Data items
====
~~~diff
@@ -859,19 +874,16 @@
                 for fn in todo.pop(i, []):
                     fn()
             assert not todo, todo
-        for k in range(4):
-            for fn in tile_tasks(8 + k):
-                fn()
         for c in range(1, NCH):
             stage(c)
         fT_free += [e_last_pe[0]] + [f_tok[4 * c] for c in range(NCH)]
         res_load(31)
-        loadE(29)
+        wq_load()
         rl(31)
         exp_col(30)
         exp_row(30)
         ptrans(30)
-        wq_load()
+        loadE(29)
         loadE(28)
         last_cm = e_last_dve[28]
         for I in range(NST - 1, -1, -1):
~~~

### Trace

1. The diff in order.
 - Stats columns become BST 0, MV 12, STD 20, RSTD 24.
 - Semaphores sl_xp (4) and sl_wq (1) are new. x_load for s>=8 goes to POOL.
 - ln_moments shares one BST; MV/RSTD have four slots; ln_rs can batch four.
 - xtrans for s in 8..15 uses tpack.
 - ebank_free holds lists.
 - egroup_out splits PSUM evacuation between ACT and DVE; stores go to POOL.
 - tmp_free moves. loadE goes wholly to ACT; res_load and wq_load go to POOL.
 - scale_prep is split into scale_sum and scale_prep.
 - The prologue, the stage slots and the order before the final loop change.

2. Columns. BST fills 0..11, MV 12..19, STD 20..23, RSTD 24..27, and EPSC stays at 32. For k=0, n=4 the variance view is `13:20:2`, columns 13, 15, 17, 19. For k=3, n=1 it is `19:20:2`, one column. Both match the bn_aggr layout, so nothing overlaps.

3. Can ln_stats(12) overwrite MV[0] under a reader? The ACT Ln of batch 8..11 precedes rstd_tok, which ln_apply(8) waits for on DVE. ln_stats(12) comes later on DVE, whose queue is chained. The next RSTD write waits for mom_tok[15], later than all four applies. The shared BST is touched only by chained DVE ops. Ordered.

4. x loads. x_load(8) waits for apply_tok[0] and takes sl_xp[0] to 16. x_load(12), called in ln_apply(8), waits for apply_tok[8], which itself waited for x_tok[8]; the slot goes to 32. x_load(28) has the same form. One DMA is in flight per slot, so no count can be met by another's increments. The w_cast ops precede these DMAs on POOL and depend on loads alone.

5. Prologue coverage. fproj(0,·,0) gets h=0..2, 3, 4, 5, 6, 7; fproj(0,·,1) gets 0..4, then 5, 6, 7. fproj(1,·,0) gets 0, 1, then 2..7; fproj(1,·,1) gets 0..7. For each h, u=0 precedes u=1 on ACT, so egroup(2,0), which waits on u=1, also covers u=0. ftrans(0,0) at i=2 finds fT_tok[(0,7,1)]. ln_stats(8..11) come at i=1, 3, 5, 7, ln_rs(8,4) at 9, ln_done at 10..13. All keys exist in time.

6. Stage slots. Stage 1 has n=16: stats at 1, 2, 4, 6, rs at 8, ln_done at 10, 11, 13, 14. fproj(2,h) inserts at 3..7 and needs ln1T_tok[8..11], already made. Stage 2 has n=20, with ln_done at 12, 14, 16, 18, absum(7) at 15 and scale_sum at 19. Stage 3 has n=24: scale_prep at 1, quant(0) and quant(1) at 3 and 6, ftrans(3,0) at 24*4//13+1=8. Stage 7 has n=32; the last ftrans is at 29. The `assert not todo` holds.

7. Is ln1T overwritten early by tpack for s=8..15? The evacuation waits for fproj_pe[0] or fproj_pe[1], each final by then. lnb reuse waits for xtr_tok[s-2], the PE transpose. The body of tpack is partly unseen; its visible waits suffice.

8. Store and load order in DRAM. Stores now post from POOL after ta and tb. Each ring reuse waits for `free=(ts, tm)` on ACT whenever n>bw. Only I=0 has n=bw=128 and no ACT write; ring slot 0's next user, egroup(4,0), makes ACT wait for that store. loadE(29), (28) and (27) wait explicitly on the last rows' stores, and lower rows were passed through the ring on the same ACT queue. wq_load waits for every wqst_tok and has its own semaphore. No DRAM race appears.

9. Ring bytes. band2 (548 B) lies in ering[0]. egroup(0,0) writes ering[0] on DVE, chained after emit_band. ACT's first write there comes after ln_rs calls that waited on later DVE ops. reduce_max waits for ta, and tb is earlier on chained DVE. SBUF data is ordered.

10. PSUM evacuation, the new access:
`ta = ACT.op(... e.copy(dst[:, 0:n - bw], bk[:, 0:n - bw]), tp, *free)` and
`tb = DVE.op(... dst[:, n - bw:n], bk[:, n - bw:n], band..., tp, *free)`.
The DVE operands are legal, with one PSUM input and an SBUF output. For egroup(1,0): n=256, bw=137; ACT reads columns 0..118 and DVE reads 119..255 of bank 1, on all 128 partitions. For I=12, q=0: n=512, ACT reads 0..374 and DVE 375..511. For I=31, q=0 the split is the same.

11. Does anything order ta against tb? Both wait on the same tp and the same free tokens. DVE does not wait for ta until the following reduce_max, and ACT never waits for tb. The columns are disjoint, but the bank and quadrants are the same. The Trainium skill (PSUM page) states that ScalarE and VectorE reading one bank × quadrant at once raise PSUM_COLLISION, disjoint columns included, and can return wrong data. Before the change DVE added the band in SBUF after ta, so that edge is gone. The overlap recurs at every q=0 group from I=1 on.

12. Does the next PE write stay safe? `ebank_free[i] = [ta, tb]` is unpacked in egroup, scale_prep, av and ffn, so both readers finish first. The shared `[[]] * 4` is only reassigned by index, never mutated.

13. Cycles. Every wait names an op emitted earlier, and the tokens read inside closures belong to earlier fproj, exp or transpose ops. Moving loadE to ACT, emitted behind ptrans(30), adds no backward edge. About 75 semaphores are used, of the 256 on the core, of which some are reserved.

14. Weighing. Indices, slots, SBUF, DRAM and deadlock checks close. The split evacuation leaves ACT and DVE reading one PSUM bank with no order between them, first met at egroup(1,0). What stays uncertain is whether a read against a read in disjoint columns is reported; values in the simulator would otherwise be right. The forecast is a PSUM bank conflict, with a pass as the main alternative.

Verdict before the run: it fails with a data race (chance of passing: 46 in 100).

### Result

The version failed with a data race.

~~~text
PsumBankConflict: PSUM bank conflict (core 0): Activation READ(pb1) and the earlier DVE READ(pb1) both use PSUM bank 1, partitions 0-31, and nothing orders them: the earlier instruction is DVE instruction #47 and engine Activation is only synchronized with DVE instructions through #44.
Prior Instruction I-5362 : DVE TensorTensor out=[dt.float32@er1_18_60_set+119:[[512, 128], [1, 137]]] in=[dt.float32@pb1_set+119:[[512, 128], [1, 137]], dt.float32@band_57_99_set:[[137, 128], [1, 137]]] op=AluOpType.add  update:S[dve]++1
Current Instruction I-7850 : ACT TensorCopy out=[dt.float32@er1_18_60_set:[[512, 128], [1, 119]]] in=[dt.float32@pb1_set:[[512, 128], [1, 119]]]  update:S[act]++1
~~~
====
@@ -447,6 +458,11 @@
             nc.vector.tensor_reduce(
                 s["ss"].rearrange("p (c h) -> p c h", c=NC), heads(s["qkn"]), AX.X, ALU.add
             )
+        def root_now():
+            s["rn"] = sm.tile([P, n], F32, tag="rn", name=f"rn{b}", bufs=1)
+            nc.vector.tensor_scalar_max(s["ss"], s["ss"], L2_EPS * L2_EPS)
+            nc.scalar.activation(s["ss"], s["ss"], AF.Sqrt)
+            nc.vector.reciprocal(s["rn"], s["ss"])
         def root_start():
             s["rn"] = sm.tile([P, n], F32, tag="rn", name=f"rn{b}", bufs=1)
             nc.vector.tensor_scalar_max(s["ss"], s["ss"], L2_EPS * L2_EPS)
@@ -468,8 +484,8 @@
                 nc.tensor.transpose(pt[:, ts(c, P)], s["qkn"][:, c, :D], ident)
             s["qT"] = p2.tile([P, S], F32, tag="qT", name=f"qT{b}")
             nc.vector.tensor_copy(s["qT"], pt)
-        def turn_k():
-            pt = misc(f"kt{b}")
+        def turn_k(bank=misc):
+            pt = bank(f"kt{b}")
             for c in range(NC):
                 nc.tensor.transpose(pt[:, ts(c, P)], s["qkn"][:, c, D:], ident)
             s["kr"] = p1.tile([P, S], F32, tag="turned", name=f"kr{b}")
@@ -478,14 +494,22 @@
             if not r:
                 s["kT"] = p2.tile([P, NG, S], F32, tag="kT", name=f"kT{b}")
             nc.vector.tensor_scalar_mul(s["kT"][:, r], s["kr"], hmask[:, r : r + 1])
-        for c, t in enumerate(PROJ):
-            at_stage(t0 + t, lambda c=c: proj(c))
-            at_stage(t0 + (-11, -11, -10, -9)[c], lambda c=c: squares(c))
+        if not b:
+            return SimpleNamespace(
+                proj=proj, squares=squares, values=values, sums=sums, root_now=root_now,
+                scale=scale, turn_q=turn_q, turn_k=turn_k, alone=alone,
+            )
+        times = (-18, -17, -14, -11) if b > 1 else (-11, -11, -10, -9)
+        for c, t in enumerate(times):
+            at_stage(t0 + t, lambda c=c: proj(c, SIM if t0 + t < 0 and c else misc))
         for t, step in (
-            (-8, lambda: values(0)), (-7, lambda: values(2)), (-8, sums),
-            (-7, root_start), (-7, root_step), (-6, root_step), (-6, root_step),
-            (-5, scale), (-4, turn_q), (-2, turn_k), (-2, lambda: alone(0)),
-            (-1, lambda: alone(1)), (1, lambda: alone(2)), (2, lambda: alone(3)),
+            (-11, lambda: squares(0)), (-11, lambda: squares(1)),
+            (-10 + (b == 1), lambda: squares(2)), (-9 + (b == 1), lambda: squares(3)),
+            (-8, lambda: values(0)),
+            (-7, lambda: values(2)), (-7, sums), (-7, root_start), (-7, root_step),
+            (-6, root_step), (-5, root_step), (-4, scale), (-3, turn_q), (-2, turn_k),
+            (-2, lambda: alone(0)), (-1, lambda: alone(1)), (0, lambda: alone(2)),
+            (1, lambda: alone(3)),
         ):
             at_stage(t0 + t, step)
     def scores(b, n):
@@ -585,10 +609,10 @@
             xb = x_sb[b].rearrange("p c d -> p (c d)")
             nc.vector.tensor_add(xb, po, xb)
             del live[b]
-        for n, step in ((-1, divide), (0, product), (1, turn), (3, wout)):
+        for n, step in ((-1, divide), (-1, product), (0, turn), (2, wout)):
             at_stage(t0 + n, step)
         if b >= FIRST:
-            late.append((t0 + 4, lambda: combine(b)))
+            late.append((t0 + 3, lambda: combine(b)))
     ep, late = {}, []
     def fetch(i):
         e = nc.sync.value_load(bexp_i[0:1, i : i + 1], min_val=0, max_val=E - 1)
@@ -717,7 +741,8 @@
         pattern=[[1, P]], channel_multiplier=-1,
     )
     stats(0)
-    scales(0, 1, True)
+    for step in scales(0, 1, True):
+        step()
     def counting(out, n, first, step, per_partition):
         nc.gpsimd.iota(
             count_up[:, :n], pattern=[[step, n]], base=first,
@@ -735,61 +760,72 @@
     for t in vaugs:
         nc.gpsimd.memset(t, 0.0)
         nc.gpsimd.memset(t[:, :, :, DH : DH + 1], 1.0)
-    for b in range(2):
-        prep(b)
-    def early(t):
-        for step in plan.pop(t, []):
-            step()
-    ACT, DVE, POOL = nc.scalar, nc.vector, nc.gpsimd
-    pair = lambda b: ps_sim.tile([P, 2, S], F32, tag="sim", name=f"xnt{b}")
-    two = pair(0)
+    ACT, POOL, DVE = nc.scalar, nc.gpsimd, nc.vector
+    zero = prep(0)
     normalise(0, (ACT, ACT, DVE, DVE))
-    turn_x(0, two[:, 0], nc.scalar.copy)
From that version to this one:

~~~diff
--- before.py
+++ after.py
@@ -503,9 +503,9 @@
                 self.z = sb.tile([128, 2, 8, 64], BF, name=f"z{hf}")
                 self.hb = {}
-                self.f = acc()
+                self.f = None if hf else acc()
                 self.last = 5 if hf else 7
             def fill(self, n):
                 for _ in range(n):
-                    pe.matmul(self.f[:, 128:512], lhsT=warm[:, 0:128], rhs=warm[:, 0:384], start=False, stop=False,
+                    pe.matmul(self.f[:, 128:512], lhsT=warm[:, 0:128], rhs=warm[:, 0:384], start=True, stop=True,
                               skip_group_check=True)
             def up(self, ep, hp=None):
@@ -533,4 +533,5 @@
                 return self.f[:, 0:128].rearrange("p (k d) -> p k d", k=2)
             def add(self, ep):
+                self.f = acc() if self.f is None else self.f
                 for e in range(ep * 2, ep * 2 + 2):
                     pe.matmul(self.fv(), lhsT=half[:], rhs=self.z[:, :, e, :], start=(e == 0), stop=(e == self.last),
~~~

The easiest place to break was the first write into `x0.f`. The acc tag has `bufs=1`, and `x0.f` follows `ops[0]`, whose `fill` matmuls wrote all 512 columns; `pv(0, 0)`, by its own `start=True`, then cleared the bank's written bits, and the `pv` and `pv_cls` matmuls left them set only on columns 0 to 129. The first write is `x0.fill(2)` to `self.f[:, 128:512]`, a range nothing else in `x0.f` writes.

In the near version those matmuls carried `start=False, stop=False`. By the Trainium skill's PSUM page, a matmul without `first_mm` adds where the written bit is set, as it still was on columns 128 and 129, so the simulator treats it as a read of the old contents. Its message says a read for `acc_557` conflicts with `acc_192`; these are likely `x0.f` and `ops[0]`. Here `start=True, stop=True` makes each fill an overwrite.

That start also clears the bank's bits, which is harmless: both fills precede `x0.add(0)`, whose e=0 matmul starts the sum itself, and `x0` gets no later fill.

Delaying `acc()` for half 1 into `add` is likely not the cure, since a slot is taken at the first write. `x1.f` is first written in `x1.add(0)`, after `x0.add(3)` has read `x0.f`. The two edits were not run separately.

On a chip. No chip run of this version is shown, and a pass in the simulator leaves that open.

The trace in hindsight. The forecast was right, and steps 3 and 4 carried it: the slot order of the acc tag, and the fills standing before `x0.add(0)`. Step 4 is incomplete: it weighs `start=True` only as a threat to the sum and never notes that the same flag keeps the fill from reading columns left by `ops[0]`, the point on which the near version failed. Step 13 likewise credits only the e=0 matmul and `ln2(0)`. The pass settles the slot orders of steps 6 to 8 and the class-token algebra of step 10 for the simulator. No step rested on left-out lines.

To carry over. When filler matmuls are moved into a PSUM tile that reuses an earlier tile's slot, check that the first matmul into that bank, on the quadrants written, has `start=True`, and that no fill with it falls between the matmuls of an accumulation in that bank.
====
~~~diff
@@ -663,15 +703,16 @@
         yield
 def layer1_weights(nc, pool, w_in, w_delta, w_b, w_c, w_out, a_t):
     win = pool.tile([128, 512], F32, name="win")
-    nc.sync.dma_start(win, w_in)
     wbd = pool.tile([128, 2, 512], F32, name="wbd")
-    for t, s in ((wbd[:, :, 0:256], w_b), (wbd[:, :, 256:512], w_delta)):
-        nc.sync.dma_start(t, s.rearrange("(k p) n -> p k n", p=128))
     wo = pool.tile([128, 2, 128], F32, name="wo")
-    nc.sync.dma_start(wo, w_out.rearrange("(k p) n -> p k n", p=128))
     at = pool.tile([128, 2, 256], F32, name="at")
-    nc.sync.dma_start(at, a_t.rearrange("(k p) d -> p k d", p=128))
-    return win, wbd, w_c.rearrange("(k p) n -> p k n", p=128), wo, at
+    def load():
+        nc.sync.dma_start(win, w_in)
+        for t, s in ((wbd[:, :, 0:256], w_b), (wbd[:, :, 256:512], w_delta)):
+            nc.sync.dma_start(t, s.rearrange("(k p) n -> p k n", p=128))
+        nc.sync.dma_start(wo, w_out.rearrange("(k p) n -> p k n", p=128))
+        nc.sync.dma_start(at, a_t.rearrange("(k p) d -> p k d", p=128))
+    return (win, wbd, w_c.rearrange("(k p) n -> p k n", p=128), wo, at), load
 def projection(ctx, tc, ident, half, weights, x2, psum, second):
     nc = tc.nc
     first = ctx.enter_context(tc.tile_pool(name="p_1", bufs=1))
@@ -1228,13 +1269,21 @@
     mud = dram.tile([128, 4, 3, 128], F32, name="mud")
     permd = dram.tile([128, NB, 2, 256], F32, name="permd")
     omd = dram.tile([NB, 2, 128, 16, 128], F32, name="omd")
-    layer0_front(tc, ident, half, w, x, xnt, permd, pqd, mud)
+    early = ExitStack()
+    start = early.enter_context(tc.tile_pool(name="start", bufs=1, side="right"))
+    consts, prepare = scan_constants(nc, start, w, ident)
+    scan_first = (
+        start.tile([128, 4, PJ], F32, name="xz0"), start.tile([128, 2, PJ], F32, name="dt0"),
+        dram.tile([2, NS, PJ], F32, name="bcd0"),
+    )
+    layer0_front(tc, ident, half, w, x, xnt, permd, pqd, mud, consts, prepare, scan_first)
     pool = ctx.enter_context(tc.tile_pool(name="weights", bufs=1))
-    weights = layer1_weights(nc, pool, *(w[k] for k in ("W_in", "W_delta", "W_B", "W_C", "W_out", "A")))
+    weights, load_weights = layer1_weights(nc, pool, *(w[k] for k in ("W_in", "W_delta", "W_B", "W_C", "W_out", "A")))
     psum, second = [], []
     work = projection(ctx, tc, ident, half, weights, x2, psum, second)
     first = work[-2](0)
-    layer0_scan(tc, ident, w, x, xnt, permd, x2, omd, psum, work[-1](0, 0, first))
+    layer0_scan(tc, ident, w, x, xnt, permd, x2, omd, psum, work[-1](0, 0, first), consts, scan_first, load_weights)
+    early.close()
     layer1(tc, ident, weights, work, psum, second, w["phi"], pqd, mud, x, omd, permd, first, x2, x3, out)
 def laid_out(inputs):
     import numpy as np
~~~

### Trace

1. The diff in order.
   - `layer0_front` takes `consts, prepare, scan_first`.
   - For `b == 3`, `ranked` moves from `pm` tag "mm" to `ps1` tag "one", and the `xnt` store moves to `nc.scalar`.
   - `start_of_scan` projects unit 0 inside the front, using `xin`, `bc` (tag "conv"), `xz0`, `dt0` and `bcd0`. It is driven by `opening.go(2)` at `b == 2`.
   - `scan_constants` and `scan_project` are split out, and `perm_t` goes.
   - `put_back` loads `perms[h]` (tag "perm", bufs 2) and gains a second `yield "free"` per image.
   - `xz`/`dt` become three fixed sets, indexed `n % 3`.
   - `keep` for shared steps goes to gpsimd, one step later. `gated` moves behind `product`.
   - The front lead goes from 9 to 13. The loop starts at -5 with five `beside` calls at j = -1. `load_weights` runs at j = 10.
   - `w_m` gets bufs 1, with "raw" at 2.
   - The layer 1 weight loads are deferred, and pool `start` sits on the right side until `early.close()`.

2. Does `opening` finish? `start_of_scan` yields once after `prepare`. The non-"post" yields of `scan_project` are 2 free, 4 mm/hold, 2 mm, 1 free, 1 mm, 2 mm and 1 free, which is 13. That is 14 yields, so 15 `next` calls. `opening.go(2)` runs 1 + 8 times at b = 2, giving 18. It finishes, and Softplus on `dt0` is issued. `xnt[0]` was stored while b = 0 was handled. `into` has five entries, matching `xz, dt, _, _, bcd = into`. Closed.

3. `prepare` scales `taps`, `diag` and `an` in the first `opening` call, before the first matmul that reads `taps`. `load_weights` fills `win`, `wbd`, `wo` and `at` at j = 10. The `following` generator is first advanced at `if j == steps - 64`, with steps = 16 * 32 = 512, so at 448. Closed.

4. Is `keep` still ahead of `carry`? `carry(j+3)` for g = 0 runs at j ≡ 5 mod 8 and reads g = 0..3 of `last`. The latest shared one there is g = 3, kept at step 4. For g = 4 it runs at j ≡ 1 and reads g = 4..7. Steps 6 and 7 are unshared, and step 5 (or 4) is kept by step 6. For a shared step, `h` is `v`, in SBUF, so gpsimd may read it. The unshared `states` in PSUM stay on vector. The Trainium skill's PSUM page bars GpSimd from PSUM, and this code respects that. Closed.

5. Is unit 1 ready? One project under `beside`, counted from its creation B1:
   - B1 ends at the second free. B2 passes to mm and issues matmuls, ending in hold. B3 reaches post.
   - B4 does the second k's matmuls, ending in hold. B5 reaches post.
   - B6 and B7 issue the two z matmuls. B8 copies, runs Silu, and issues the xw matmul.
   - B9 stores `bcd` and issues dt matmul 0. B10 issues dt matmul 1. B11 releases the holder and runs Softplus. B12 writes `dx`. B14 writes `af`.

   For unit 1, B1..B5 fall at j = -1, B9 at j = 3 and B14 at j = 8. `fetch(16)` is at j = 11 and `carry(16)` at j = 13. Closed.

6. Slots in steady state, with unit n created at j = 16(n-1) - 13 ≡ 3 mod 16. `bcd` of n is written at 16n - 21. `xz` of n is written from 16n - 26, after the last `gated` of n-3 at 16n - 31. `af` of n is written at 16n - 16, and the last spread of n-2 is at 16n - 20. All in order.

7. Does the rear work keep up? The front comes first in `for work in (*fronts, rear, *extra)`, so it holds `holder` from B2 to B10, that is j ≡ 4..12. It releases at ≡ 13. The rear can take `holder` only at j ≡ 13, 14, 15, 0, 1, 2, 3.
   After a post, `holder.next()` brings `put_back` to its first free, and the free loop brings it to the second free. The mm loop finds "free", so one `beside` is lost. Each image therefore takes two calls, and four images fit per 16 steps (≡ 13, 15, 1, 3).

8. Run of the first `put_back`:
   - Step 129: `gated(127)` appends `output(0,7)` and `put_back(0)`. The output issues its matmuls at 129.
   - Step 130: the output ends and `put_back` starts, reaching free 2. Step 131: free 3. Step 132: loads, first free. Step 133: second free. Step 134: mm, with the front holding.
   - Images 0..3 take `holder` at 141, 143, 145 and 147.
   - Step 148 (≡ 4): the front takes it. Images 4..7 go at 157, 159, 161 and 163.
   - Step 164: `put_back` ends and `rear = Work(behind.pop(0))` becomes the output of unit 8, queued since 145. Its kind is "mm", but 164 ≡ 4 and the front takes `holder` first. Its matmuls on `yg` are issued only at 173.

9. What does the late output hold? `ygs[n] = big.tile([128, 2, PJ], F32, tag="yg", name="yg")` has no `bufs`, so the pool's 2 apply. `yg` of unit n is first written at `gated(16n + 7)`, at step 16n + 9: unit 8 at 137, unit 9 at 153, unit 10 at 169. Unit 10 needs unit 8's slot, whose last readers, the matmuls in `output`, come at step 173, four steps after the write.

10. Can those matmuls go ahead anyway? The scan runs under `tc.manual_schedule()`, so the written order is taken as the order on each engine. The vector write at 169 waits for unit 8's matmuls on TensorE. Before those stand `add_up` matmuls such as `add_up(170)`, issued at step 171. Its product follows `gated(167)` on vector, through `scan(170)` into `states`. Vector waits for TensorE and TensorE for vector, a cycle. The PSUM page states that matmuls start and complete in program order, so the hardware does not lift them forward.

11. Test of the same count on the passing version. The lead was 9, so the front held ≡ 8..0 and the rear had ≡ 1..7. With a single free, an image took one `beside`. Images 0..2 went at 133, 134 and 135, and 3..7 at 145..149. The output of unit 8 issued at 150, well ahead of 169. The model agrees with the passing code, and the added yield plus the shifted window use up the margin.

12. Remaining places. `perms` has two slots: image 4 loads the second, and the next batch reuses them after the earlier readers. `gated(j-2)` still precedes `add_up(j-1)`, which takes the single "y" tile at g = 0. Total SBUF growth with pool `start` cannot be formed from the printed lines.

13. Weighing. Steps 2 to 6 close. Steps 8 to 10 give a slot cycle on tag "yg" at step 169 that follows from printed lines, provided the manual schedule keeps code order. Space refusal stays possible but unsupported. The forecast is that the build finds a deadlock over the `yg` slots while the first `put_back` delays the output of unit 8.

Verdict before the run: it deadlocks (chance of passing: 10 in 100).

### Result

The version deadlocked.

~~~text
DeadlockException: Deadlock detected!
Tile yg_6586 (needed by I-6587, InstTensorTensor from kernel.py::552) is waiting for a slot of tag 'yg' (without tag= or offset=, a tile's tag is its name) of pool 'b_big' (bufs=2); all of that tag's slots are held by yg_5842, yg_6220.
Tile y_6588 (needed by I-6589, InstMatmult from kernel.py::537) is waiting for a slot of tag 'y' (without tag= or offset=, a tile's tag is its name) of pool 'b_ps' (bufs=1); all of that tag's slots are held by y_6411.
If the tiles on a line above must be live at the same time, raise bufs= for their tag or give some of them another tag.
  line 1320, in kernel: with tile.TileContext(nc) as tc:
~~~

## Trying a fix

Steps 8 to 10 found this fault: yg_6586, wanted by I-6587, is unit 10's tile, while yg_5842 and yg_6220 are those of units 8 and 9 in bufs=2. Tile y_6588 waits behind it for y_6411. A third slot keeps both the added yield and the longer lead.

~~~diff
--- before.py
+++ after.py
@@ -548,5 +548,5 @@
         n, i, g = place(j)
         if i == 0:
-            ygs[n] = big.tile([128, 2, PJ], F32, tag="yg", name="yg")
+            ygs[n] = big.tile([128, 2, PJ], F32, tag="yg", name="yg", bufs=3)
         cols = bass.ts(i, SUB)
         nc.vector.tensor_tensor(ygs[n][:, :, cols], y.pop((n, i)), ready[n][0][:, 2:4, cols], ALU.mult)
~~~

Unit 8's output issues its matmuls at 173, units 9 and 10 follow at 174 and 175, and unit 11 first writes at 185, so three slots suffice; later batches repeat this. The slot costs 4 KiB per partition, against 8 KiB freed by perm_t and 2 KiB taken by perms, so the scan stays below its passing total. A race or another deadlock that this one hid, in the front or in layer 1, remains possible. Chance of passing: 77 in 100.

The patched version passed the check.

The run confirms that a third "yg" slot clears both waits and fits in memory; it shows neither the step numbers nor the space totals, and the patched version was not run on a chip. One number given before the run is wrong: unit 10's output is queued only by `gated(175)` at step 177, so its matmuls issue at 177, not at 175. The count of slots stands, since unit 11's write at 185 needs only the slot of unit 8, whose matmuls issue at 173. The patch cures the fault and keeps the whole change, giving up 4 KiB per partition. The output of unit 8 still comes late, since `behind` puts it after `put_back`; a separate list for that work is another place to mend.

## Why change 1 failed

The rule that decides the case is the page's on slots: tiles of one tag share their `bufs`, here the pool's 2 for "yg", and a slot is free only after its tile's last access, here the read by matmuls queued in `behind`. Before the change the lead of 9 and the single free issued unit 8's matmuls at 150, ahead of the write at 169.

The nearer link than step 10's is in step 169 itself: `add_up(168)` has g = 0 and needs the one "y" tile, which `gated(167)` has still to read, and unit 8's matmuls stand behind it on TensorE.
====
● **Goal of the exercise**:
The entries above hold a line with "Tile y_6588 (needed" and a later line with "line 1320, in". Write out exactly those lines and all lines between, nothing more.

● **Exercise response**:
Tile y_6588 (needed by I-6589, InstMatmult from kernel.py::537) is waiting for a slot of tag 'y' (without tag= or offset=, a tile's tag is its name) of pool 'b_ps' (bufs=1); all of that tag's slots are held by y_6411.
If the tiles on a line above must be live at the same time, raise bufs= for their tag or give some of them another tag.
  line 1320, in kernel: with tile.TileContext(nc) as tc:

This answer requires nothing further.